[Entries taken from a collection]

------------------------

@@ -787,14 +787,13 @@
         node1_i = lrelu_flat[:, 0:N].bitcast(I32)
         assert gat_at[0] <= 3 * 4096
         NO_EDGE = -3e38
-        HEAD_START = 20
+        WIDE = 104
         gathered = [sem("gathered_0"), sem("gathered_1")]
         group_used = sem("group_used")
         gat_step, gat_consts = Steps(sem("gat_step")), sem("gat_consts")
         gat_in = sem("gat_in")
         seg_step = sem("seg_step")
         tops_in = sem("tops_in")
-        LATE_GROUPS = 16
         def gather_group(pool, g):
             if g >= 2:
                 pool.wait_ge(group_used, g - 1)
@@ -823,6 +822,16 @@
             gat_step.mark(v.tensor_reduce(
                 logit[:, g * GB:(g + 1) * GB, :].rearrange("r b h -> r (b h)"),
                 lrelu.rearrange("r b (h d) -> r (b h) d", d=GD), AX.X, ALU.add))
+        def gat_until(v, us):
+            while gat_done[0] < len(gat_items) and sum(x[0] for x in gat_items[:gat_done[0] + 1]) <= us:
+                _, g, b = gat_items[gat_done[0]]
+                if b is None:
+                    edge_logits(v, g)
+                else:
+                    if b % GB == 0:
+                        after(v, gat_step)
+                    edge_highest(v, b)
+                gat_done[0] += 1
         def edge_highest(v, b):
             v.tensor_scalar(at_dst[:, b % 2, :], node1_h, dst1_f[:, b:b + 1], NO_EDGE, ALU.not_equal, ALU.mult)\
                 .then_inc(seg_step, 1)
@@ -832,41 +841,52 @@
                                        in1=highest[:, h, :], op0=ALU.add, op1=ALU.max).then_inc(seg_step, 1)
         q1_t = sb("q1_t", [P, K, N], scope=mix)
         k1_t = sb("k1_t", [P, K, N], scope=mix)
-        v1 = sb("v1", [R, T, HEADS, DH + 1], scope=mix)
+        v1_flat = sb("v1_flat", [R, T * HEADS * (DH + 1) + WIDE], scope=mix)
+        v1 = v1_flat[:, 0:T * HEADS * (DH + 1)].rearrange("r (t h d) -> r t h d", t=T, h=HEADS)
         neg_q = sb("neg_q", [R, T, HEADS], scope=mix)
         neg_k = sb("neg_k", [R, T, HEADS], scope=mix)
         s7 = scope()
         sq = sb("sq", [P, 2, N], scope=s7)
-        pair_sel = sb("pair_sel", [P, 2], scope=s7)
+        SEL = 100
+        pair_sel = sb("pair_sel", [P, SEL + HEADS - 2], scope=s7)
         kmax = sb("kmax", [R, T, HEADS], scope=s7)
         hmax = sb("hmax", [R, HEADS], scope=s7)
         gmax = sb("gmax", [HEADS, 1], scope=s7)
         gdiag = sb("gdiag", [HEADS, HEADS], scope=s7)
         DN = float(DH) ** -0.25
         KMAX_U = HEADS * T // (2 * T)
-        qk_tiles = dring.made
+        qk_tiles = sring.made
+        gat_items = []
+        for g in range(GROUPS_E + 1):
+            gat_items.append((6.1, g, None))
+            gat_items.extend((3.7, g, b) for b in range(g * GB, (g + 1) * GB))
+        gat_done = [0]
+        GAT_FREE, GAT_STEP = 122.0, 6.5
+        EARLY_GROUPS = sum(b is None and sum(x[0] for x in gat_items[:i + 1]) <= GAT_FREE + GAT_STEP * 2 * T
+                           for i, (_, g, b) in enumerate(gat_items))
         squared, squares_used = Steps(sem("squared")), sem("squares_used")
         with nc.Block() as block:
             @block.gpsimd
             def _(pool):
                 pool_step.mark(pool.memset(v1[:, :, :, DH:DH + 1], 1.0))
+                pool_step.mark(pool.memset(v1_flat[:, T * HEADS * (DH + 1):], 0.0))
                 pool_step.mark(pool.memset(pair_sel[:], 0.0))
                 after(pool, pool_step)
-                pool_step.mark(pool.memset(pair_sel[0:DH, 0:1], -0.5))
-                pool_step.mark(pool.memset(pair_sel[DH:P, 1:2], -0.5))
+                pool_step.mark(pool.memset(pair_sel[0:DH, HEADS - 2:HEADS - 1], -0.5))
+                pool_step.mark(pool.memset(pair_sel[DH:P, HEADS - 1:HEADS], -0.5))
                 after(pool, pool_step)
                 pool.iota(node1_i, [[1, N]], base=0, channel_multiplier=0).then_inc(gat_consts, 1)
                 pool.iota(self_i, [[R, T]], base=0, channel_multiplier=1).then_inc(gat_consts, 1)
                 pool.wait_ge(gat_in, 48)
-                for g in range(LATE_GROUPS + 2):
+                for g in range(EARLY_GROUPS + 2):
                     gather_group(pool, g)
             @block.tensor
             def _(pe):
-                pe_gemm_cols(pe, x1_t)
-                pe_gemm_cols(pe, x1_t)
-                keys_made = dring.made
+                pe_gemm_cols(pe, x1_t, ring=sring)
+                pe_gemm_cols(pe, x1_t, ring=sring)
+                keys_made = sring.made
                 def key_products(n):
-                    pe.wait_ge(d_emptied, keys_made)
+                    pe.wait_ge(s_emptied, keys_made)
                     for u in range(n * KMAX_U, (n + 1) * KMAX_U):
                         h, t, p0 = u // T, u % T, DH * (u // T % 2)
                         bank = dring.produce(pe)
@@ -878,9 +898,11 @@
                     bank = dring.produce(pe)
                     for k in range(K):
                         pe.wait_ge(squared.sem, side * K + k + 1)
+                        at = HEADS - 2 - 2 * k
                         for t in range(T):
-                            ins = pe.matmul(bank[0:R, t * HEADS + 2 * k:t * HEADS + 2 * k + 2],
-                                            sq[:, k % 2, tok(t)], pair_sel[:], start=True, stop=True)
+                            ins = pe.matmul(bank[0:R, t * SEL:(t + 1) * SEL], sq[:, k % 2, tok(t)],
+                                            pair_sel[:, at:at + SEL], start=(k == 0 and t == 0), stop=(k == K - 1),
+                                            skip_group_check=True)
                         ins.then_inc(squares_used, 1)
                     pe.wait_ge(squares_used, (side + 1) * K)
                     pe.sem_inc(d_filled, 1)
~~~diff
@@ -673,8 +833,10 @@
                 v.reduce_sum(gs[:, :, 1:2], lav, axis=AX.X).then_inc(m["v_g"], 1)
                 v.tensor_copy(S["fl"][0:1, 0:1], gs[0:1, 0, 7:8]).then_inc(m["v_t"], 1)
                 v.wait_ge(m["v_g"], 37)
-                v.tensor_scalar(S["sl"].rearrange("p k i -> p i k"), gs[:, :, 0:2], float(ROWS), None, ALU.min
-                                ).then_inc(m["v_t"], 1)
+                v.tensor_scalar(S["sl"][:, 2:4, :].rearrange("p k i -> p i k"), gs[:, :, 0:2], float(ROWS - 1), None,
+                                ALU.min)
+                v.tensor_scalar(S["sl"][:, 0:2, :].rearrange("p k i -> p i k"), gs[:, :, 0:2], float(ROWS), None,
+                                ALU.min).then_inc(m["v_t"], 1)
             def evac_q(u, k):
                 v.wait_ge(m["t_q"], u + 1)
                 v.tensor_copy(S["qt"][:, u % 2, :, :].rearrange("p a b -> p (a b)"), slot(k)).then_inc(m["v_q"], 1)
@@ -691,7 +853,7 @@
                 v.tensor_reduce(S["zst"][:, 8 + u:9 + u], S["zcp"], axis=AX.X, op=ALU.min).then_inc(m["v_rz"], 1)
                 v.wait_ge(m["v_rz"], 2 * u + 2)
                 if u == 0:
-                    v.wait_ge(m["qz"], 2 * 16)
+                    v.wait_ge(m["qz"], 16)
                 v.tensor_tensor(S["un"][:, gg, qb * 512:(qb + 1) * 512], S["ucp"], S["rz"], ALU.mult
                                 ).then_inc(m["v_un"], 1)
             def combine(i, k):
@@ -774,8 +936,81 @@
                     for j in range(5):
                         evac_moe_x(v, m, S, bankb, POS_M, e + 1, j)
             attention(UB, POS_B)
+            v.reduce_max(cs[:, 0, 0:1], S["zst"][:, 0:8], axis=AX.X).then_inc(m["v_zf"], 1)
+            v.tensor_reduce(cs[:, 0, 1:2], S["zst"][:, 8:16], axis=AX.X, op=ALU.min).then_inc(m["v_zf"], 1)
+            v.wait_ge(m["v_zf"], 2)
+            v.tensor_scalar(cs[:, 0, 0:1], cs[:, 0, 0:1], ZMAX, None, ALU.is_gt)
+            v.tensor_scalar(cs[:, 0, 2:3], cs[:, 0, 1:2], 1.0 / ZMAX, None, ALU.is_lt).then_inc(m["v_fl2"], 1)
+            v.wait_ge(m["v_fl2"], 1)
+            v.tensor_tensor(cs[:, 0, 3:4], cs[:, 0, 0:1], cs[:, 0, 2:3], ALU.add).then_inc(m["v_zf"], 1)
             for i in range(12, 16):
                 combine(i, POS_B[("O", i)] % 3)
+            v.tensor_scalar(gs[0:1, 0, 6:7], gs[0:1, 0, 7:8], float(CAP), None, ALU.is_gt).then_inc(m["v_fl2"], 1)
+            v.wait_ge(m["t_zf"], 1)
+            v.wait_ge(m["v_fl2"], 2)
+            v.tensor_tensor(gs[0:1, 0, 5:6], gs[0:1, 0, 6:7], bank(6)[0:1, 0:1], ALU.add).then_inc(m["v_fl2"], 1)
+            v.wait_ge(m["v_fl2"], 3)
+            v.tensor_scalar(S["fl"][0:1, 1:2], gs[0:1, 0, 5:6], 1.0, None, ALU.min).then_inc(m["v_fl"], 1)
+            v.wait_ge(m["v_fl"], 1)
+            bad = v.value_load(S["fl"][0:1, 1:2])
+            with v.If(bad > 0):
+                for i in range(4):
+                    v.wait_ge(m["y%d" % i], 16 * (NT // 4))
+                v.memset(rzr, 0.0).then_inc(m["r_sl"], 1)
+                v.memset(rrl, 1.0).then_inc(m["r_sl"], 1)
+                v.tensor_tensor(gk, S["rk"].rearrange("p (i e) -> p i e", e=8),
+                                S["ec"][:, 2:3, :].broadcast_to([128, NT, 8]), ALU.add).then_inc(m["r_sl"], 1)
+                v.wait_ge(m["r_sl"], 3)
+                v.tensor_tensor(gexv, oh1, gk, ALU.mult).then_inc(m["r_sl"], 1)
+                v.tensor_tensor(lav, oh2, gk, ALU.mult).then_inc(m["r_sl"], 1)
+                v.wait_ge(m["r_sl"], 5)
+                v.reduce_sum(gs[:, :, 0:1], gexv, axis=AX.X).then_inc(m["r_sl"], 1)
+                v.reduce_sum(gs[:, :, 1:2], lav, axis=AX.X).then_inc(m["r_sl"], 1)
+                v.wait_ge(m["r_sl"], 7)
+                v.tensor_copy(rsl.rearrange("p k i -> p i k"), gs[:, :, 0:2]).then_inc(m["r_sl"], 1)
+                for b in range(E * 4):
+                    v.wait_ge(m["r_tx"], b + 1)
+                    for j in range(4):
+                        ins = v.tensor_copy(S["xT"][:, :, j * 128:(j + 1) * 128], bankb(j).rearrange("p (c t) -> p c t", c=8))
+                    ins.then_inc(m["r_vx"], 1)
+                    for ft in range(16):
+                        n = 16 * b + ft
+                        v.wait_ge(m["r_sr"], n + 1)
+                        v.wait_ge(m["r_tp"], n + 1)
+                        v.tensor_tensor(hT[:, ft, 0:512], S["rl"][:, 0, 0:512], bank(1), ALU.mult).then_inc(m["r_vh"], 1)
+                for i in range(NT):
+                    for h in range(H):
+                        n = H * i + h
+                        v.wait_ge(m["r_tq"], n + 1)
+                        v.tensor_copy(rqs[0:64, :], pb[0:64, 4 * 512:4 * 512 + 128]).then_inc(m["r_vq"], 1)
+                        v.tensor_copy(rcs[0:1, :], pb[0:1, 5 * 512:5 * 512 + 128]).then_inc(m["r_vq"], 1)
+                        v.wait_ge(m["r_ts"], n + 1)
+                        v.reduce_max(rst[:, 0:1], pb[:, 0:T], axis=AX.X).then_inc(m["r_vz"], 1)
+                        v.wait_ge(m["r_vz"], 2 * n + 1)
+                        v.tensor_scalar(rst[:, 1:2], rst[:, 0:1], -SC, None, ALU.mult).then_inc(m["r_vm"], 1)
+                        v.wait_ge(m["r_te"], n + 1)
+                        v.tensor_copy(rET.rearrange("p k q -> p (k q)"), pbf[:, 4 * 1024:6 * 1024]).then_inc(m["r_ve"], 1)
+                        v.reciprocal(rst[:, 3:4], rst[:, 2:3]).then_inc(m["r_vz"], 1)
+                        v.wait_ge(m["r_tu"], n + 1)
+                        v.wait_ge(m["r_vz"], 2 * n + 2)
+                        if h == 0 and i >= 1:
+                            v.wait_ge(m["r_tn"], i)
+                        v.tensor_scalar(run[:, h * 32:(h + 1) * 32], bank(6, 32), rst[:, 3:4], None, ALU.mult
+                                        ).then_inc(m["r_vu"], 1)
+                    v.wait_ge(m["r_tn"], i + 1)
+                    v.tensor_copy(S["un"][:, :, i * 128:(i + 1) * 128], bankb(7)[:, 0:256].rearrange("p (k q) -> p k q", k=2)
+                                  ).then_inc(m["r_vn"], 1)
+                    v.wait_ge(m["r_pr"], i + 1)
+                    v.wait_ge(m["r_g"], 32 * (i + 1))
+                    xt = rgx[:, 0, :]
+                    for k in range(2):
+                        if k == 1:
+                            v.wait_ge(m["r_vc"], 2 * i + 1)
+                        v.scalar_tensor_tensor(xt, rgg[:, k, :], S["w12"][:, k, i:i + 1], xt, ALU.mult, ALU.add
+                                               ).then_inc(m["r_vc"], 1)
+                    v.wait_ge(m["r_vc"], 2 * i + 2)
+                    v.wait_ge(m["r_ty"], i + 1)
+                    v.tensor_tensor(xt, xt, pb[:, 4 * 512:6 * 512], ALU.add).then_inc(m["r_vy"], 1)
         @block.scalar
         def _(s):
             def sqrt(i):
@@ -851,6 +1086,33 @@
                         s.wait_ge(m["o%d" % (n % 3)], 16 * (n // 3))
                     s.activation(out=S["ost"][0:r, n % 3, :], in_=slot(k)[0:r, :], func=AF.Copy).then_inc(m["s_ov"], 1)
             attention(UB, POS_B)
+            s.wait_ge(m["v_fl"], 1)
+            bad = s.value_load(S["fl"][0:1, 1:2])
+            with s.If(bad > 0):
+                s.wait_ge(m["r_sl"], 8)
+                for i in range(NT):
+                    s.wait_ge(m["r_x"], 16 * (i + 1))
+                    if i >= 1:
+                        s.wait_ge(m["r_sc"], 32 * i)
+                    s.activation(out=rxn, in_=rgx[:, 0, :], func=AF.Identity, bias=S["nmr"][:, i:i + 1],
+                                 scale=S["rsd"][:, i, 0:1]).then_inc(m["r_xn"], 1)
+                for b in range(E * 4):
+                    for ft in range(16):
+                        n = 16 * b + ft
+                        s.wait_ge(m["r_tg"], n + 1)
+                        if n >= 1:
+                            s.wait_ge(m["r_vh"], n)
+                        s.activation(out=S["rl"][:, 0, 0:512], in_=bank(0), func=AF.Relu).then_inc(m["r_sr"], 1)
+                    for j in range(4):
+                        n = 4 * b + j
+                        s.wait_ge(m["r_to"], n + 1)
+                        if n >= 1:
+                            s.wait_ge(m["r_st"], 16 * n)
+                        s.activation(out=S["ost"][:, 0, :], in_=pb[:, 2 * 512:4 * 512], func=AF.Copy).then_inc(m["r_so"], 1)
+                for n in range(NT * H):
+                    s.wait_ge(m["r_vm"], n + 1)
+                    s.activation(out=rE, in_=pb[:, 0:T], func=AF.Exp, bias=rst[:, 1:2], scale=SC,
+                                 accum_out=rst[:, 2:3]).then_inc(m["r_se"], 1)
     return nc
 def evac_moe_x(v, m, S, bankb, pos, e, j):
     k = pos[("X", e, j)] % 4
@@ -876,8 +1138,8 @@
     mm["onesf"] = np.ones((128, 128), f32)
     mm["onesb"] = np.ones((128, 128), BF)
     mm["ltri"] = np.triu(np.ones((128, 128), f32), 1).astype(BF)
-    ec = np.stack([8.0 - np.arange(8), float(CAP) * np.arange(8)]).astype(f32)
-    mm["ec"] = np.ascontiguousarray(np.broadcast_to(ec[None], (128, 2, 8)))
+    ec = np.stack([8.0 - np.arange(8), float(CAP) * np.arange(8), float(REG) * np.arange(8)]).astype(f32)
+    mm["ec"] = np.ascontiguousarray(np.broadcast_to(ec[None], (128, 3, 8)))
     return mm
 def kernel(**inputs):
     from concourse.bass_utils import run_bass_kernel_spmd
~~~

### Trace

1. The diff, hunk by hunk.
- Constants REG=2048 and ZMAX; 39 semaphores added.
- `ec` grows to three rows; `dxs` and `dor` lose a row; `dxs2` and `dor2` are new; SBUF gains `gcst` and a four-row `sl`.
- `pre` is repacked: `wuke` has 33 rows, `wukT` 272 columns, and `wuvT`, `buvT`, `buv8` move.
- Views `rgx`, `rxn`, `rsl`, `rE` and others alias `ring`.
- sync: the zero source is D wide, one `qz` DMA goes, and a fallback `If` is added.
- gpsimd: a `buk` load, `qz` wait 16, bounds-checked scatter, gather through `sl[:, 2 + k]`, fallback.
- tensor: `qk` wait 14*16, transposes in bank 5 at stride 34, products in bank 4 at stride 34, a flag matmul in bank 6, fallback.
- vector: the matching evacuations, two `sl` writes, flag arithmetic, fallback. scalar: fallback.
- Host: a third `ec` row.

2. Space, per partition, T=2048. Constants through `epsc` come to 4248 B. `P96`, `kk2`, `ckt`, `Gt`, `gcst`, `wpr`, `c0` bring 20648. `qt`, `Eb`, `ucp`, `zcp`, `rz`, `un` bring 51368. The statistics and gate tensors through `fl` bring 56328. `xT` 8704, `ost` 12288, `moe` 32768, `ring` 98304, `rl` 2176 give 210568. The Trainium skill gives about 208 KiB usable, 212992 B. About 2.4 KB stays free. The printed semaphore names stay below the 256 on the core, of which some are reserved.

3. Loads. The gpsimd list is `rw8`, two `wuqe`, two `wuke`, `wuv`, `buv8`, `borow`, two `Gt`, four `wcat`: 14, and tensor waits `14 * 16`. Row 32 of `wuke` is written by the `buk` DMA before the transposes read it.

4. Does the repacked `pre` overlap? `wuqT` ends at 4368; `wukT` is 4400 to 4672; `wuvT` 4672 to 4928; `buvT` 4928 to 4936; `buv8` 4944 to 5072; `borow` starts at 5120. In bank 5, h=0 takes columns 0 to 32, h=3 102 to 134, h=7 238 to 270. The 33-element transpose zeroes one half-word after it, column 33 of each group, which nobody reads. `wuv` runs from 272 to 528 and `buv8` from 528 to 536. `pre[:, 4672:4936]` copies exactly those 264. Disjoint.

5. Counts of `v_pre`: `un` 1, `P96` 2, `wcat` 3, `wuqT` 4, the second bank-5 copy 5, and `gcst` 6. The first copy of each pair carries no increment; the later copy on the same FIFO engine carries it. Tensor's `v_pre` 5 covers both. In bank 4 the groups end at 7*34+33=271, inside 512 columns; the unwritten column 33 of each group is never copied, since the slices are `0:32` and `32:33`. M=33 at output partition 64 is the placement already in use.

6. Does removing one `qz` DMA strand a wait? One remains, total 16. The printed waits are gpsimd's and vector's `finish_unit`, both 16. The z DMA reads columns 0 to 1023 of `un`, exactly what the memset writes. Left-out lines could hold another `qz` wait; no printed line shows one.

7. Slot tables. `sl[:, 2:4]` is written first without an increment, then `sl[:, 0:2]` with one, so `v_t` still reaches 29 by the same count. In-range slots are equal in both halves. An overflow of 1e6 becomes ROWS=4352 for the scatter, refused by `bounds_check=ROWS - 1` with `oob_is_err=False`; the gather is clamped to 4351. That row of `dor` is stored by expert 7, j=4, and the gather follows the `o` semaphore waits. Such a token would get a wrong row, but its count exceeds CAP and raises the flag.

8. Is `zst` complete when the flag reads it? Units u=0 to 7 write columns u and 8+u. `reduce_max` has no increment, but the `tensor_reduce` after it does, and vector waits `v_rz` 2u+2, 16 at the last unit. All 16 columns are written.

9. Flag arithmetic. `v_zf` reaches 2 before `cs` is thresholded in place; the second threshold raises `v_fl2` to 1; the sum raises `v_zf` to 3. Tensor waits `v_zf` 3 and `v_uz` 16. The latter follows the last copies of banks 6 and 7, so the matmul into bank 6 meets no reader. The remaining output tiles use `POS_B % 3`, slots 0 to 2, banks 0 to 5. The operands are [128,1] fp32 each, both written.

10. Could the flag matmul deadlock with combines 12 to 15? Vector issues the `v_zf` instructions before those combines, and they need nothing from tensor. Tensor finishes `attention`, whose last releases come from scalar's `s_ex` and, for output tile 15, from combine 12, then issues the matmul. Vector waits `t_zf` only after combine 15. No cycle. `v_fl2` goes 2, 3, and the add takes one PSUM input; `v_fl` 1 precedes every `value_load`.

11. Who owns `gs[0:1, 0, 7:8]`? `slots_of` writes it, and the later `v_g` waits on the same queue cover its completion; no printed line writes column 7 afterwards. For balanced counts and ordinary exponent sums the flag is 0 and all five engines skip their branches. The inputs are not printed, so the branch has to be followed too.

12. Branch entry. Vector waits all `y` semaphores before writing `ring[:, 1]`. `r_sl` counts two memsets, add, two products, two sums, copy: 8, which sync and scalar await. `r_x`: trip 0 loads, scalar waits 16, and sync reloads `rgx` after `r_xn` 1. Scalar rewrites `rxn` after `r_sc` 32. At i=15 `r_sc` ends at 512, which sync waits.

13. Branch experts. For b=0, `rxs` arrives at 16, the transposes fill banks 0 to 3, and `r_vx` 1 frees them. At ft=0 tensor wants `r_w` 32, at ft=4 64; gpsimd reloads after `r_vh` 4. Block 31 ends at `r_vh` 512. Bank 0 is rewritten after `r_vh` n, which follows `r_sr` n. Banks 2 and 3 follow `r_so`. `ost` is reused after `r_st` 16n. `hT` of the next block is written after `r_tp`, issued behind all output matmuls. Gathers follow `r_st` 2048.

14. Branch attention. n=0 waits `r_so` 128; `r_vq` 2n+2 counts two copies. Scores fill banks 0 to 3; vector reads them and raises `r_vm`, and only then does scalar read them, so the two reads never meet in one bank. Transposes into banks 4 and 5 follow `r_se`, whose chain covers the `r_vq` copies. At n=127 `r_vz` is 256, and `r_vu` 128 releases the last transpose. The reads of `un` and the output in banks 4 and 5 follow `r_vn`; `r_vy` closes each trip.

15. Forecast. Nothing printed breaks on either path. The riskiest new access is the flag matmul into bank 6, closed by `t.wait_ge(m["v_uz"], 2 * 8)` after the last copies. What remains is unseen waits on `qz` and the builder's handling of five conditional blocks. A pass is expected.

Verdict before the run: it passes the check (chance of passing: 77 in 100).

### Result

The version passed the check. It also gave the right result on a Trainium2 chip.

------------------------

- _WHAT IS EXPECTED_
How many lines of these entries contain the string "semaphores"? Reply with the number alone.

- _SOLUTION FOR THIS PROBLEM_
2